Pursuant to the terms of the registration
rights agreement, if we are eligible to use a shelf registration statement, then a shareholder or group of shareholders holding
at least 10% of our outstanding common shares may request that we effect a shelf registration on similar terms as the demand registrations
described above, except that offerings will be conducted as underwritten takedowns. As of March 1, 2019 dievini Hopp BioTech holding
GmbH & Co KG and Varuma AG were our only shareholders party to the registration rights agreement holding at least 10% of our
outstanding commons shares, representing approximately 44.5% of the voting power of our common shares outstanding as of March 1,
2019. We will only be required to effect one public offering from such shelf registration statement within any six month period,
each of which shall be deemed to constitute a demand registration for purposes of the number of demand registrations we are required
to effect as described under “—Demand Registration Rights” above.

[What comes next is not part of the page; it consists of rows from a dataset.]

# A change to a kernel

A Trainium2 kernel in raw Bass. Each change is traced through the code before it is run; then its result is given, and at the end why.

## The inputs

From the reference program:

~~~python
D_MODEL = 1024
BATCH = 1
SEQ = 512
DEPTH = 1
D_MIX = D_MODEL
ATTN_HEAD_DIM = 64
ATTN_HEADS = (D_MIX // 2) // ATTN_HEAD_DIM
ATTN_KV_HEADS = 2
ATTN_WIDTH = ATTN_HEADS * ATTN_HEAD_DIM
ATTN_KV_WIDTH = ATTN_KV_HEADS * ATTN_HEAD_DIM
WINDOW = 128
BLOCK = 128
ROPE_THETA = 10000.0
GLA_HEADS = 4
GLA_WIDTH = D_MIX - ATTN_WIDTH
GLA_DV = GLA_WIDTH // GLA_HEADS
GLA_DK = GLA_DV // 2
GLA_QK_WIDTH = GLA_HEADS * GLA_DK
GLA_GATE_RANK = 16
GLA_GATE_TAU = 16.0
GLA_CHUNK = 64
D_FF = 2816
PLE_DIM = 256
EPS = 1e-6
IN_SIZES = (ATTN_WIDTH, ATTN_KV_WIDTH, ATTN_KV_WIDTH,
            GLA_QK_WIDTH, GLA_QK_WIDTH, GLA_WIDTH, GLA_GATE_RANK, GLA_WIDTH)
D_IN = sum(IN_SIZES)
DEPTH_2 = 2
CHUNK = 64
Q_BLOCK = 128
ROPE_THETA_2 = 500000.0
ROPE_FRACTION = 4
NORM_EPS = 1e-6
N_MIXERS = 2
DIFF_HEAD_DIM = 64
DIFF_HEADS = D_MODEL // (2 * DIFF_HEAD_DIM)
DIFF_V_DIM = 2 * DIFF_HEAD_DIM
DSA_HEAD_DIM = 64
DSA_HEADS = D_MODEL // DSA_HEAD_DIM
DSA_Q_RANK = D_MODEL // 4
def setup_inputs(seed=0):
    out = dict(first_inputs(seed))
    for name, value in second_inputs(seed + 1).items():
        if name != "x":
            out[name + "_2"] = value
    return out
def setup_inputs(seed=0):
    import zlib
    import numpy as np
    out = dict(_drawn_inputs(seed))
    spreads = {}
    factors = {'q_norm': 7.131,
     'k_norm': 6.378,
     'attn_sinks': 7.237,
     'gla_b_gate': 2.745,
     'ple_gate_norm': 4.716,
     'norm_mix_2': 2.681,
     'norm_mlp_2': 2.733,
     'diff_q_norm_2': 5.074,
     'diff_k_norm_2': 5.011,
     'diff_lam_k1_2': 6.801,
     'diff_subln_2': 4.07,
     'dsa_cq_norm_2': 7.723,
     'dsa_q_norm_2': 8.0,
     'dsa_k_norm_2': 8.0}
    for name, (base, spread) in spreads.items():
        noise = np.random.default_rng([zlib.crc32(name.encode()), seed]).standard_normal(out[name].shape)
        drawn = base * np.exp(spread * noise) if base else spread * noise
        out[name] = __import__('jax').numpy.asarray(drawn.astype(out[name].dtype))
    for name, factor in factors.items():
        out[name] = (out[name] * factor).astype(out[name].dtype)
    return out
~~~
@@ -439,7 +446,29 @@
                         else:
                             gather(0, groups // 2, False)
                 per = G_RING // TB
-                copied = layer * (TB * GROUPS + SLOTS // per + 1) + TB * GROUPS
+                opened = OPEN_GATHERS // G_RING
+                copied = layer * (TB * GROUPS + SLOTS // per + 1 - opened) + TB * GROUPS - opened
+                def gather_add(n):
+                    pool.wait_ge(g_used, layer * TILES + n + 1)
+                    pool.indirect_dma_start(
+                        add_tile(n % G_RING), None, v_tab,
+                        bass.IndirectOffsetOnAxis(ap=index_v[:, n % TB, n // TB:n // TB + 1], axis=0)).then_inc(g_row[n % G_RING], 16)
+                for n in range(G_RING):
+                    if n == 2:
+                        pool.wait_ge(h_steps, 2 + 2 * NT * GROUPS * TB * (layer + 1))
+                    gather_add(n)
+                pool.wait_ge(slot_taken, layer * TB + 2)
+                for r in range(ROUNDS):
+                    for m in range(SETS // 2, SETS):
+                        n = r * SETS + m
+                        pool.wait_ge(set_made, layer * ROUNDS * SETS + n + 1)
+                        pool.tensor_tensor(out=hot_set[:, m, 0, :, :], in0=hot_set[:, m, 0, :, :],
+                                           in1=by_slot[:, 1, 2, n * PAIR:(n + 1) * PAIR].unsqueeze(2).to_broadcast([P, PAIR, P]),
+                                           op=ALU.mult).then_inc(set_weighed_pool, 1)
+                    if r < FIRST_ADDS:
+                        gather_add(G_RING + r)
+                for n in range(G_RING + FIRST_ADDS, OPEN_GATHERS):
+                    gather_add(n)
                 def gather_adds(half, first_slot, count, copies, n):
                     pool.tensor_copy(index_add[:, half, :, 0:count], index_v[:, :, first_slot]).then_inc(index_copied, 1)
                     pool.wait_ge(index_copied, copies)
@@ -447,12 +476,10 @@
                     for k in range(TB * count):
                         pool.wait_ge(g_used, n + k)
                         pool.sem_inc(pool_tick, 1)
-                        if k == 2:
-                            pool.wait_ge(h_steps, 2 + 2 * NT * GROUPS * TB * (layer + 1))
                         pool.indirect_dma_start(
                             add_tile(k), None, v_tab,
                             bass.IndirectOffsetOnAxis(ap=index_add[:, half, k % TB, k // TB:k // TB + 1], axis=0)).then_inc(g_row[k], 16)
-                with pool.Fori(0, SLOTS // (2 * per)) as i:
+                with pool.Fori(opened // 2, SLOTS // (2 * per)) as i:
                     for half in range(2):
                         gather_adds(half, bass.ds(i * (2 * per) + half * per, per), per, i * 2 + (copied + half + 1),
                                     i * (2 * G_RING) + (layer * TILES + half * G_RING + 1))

In August 2018, we filed a registration
statement on Form F-3 to register the resale of one of our shareholder’s common shares pursuant to the requirements of the
registration rights agreement.
Related Person Transaction Policy
Prior to our initial public offering, we
entered into a new related person transaction policy under which any such transaction must be approved or ratified by the audit
and finance committee.
In connection with our initial public offering,
we entered into indemnification agreements with our executive officers and directors. The indemnification agreements and our Articles
of Association require us to indemnify our executive officers and directors to the fullest extent permitted by law.
|C.||Interests of Experts and Counsel
ITEM 8. FINANCIAL INFORMATION
|A.||Consolidated statements and other financial information
See “Item 18. Financial Statements,”
which contains our financial statements prepared in accordance with IFRS.
From time to time we may become involved
in legal proceedings that arise in the ordinary course of business. During the period covered by the financial statements contained
herein, we have not been a party to or paid any damages in connection with litigation that has had a material adverse effect on
our financial position. No assurance can be given that future litigation will not have a material adverse effect on our financial
position. When appropriate in management’s estimation, we may record reserves in our financial statements for pending litigation
and other claims.
Dividends and Dividend Policy
We have never declared or paid cash dividends
on our capital stock. We intend to retain all available funds and any future earnings, if any, to fund the development and expansion
of our business and we do not anticipate paying any cash dividends in the foreseeable future. Any future determination related
to dividend policy will be made at the discretion of our board of directors.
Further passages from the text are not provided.